PROBLEM DETAILS: Where does the word "right" occur in the entries below? Copy every line that has it.

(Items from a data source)
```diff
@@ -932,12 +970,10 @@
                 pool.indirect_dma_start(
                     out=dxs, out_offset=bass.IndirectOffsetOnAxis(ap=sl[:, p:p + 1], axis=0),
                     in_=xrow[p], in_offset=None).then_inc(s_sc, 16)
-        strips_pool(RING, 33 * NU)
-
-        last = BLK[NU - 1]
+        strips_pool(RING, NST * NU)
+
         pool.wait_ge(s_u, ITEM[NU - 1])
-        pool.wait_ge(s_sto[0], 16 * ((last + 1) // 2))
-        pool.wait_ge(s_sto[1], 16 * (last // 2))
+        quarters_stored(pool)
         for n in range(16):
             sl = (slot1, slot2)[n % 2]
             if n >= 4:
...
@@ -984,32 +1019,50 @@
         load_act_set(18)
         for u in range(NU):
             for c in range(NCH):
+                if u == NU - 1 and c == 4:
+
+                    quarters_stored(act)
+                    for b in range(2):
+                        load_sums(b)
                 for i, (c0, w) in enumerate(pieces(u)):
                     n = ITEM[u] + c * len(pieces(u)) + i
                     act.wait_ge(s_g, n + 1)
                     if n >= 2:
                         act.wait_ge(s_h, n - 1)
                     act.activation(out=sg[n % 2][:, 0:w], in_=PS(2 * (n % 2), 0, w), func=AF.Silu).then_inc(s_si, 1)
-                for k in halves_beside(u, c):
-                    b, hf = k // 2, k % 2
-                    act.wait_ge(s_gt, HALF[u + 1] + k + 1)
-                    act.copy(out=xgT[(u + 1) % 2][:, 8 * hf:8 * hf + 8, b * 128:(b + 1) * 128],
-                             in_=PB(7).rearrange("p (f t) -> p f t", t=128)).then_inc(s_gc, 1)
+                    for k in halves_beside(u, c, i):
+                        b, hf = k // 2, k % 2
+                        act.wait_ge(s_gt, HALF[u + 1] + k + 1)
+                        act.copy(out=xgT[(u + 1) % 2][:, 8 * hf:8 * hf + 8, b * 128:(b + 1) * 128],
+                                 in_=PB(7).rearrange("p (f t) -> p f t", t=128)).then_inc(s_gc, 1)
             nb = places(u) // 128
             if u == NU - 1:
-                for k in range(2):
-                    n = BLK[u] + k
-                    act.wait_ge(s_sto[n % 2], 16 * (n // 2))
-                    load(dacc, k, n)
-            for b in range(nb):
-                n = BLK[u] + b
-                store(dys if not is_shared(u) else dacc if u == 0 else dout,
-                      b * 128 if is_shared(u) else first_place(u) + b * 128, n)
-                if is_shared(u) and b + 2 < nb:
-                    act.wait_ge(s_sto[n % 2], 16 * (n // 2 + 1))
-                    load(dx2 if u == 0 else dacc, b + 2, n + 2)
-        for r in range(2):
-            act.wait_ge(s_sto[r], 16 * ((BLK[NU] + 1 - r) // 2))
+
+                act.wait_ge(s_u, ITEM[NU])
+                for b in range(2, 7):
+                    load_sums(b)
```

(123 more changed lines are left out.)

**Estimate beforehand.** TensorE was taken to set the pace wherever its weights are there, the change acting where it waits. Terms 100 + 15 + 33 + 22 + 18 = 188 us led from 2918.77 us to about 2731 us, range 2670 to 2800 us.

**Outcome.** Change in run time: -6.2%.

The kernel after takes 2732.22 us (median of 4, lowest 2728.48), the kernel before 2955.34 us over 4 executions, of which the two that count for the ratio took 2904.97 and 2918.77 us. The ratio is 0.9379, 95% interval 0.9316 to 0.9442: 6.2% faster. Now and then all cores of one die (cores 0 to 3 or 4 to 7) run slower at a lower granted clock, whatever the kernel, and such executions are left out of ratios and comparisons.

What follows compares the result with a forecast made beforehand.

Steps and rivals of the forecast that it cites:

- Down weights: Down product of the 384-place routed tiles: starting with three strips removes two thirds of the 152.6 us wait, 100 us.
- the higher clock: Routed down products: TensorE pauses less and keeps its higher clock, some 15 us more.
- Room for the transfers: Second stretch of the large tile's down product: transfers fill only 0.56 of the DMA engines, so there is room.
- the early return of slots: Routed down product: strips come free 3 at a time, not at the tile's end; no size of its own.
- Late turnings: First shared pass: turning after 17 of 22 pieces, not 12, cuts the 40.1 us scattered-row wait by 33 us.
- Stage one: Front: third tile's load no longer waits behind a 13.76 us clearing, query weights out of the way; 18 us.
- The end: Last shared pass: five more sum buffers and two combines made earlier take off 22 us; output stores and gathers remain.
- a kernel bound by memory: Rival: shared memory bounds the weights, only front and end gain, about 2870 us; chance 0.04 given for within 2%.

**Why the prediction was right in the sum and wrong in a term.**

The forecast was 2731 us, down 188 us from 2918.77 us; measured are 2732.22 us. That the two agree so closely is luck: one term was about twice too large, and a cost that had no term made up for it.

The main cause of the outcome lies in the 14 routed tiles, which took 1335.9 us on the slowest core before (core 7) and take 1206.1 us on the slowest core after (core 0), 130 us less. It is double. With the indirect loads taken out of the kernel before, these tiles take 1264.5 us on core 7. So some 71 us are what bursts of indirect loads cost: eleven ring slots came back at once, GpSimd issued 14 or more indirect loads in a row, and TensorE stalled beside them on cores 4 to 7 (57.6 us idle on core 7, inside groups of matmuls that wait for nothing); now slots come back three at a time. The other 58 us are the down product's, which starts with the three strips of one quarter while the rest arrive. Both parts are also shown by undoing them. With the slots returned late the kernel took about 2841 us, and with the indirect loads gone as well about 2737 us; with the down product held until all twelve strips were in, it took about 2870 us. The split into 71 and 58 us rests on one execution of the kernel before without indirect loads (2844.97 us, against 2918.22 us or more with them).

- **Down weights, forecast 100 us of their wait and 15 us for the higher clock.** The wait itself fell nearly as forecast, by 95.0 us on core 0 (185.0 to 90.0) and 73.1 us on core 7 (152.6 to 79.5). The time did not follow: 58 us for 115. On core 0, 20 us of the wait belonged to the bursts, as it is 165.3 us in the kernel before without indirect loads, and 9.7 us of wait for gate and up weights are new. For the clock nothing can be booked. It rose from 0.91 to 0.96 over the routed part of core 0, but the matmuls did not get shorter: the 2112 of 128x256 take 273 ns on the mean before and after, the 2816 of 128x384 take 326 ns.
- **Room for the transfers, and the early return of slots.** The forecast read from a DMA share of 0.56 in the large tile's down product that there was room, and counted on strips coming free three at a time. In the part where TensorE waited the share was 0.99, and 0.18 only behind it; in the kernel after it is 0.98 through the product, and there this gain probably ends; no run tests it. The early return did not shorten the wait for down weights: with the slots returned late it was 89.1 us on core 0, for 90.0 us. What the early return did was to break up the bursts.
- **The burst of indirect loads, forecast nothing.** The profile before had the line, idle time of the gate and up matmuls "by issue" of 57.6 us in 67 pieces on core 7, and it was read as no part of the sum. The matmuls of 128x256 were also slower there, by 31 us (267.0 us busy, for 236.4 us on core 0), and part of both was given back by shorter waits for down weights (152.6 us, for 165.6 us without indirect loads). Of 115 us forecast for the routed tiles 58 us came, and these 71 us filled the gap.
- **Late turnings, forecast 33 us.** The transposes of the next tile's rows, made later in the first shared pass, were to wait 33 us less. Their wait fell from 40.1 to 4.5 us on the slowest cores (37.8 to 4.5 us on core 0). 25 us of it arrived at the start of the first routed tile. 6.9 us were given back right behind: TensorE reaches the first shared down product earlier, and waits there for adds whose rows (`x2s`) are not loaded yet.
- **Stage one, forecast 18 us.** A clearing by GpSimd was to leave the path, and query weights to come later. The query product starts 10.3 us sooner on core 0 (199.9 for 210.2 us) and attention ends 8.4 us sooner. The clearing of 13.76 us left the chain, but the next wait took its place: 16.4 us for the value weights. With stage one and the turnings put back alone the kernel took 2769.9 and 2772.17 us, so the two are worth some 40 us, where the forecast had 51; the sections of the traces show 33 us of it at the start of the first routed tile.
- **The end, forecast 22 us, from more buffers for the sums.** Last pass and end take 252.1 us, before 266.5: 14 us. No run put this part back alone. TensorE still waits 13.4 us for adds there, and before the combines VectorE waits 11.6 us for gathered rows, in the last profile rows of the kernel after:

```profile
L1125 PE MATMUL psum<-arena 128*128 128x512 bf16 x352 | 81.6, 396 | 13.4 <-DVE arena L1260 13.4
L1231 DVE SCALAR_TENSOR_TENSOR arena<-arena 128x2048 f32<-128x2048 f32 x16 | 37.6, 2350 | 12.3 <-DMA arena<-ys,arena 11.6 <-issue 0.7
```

OUTPUT BELOW:
**Why the prediction was right in the sum and wrong in a term.**
- **Late turnings, forecast 33 us.** The transposes of the next tile's rows, made later in the first shared pass, were to wait 33 us less. Their wait fell from 40.1 to 4.5 us on the slowest cores (37.8 to 4.5 us on core 0). 25 us of it arrived at the start of the first routed tile. 6.9 us were given back right behind: TensorE reaches the first shared down product earlier, and waits there for adds whose rows (`x2s`) are not loaded yet.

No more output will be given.